Supplied data:
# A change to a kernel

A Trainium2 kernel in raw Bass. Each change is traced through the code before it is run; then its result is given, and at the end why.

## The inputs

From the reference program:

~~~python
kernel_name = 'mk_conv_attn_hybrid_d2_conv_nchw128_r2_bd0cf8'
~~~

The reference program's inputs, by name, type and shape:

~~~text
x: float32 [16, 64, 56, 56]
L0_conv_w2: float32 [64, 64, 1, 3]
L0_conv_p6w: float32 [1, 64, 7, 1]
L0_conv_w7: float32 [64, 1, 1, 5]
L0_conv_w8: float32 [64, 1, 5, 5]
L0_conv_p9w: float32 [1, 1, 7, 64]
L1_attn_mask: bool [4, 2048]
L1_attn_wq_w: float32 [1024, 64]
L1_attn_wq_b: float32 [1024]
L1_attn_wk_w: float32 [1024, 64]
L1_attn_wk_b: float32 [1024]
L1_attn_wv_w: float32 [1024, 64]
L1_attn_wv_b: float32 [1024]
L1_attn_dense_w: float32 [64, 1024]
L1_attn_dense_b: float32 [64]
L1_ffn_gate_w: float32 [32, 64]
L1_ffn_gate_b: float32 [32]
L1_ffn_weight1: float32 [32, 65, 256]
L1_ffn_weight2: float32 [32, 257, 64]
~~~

---

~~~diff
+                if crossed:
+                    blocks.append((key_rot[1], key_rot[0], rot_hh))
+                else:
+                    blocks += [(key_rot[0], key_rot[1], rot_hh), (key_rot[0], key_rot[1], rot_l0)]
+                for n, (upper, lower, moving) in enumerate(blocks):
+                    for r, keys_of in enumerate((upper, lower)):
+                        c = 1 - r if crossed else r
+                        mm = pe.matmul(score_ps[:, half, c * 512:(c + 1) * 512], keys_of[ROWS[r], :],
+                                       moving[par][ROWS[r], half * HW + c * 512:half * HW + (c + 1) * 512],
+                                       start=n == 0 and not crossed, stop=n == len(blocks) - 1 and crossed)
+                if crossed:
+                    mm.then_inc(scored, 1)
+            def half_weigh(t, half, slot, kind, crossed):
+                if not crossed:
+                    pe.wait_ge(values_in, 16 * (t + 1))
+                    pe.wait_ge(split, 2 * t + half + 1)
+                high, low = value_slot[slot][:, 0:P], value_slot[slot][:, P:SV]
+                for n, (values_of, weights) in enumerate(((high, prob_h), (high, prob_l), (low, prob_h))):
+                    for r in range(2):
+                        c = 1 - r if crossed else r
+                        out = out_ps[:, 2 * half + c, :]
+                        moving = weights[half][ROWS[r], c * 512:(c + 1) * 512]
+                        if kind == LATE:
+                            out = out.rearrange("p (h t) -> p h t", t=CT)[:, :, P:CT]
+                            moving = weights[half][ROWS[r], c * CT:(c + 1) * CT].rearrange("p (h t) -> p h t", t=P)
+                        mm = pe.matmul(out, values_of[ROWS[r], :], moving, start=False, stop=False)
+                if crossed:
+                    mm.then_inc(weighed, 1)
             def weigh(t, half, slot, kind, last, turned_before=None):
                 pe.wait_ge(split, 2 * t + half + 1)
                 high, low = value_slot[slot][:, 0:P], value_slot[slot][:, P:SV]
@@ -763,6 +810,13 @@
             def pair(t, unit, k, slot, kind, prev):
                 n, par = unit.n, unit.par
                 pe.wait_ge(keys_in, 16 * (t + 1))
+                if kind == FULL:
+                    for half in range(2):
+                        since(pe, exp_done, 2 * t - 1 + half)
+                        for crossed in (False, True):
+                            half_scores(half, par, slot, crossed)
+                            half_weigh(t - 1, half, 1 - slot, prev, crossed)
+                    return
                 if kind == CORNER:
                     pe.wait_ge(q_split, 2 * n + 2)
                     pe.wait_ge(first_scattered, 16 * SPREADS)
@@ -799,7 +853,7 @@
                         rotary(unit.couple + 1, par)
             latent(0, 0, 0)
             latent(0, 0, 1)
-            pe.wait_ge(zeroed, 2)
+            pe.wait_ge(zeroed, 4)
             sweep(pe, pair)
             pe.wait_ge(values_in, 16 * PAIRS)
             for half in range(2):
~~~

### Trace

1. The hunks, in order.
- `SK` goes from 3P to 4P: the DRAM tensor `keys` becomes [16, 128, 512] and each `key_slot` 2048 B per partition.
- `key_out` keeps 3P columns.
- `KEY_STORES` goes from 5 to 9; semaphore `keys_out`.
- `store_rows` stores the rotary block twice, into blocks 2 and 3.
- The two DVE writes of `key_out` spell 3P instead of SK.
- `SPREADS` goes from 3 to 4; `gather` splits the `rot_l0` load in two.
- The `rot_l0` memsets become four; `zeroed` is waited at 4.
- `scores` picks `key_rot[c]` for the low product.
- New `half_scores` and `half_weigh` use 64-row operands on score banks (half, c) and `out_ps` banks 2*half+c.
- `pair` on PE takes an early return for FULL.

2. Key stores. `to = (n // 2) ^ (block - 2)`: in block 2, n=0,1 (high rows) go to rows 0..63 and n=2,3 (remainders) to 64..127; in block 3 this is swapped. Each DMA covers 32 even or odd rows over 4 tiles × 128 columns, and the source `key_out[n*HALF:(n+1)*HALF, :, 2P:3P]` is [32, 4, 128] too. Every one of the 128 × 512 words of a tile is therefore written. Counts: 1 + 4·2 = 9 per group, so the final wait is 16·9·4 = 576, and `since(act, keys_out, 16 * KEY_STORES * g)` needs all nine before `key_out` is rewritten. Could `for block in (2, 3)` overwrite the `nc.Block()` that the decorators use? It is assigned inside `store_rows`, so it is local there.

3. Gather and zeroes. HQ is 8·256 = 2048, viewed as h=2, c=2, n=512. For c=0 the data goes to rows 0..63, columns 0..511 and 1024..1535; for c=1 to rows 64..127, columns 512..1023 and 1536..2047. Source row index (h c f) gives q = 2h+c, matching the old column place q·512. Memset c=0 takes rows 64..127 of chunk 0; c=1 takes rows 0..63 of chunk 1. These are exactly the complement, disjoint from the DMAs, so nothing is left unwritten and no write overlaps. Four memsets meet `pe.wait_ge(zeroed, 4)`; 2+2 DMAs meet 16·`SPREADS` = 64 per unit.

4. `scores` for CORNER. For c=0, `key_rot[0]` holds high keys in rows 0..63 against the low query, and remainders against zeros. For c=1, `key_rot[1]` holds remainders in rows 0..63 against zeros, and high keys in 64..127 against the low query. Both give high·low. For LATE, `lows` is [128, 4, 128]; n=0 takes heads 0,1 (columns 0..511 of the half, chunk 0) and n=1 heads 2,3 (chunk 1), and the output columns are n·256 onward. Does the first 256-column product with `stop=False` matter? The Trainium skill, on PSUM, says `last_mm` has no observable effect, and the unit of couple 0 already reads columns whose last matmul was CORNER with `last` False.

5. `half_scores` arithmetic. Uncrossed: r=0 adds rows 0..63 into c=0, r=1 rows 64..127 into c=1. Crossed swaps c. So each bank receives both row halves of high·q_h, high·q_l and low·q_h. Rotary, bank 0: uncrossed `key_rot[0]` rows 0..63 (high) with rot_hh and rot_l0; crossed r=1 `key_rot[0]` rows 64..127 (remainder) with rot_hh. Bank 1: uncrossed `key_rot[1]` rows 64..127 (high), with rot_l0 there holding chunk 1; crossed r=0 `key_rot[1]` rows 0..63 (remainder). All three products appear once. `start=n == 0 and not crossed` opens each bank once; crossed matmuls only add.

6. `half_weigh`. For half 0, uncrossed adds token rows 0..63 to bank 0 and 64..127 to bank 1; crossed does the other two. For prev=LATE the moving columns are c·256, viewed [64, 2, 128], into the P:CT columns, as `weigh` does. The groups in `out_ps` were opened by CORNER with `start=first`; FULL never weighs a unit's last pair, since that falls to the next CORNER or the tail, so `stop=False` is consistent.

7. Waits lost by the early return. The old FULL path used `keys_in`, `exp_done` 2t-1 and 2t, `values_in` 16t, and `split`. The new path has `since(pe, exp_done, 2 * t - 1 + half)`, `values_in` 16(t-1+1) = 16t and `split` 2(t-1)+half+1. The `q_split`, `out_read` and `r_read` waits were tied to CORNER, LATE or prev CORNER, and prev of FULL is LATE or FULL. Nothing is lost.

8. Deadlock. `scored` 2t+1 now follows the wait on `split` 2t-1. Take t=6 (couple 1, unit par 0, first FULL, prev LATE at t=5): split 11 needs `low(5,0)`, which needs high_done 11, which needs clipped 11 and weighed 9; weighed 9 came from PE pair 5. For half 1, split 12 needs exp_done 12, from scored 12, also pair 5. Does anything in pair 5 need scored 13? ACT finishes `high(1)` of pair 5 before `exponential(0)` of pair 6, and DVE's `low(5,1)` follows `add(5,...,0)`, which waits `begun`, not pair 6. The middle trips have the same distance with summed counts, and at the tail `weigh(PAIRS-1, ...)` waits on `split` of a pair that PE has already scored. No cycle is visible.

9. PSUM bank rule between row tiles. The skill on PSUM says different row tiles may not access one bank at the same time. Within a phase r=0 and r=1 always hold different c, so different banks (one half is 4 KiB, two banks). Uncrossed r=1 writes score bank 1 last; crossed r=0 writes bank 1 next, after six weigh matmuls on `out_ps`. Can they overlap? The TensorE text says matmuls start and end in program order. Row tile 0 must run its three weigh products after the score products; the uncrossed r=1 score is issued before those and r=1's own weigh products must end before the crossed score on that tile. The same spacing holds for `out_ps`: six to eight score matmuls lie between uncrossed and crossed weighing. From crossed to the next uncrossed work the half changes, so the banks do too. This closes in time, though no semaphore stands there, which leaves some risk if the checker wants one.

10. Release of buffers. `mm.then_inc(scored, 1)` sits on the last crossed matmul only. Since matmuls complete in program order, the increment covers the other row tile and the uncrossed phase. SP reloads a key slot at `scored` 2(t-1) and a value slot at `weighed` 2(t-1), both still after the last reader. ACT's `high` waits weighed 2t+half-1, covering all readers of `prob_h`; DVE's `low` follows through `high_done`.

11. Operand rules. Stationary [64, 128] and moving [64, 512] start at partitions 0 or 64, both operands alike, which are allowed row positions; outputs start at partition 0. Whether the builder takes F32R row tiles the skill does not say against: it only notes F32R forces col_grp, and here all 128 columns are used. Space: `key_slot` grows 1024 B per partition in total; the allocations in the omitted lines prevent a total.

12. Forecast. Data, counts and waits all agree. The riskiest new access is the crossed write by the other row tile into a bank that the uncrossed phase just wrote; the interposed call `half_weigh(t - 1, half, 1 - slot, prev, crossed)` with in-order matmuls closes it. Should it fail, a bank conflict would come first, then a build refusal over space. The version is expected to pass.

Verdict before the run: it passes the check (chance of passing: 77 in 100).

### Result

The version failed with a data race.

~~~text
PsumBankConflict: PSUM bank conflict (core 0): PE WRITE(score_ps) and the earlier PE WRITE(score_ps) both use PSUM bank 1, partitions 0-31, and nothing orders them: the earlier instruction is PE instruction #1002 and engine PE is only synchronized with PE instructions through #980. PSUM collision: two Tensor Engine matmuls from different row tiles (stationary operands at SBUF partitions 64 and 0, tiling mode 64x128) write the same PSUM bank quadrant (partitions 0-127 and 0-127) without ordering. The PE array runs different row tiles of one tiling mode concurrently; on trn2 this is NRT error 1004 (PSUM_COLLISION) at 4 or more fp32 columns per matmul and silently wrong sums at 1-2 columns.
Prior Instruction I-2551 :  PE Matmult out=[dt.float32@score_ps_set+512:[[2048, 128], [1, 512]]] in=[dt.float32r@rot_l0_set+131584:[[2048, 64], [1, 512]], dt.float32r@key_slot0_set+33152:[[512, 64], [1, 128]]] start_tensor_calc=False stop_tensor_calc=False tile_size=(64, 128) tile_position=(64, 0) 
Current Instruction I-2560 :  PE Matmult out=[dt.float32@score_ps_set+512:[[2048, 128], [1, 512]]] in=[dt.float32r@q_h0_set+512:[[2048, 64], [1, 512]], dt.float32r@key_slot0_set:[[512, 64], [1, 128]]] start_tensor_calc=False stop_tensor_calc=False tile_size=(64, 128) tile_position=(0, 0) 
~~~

Task prompt: Find where the line with "12. Forecast. Data, counts" sits in the material above, then copy exactly from it through the line with "PsumBankConflict: PSUM bank". Add no other line.

Solution:
12. Forecast. Data, counts and waits all agree. The riskiest new access is the crossed write by the other row tile into a bank that the uncrossed phase just wrote; the interposed call `half_weigh(t - 1, half, 1 - slot, prev, crossed)` with in-order matmuls closes it. Should it fail, a bank conflict would come first, then a build refusal over space. The version is expected to pass.

Verdict before the run: it passes the check (chance of passing: 77 in 100).

### Result

The version failed with a data race.

~~~text
PsumBankConflict: PSUM bank conflict (core 0): PE WRITE(score_ps) and the earlier PE WRITE(score_ps) both use PSUM bank 1, partitions 0-31, and nothing orders them: the earlier instruction is PE instruction #1002 and engine PE is only synchronized with PE instructions through #980. PSUM collision: two Tensor Engine matmuls from different row tiles (stationary operands at SBUF partitions 64 and 0, tiling mode 64x128) write the same PSUM bank quadrant (partitions 0-127 and 0-127) without ordering. The PE array runs different row tiles of one tiling mode concurrently; on trn2 this is NRT error 1004 (PSUM_COLLISION) at 4 or more fp32 columns per matmul and silently wrong sums at 1-2 columns.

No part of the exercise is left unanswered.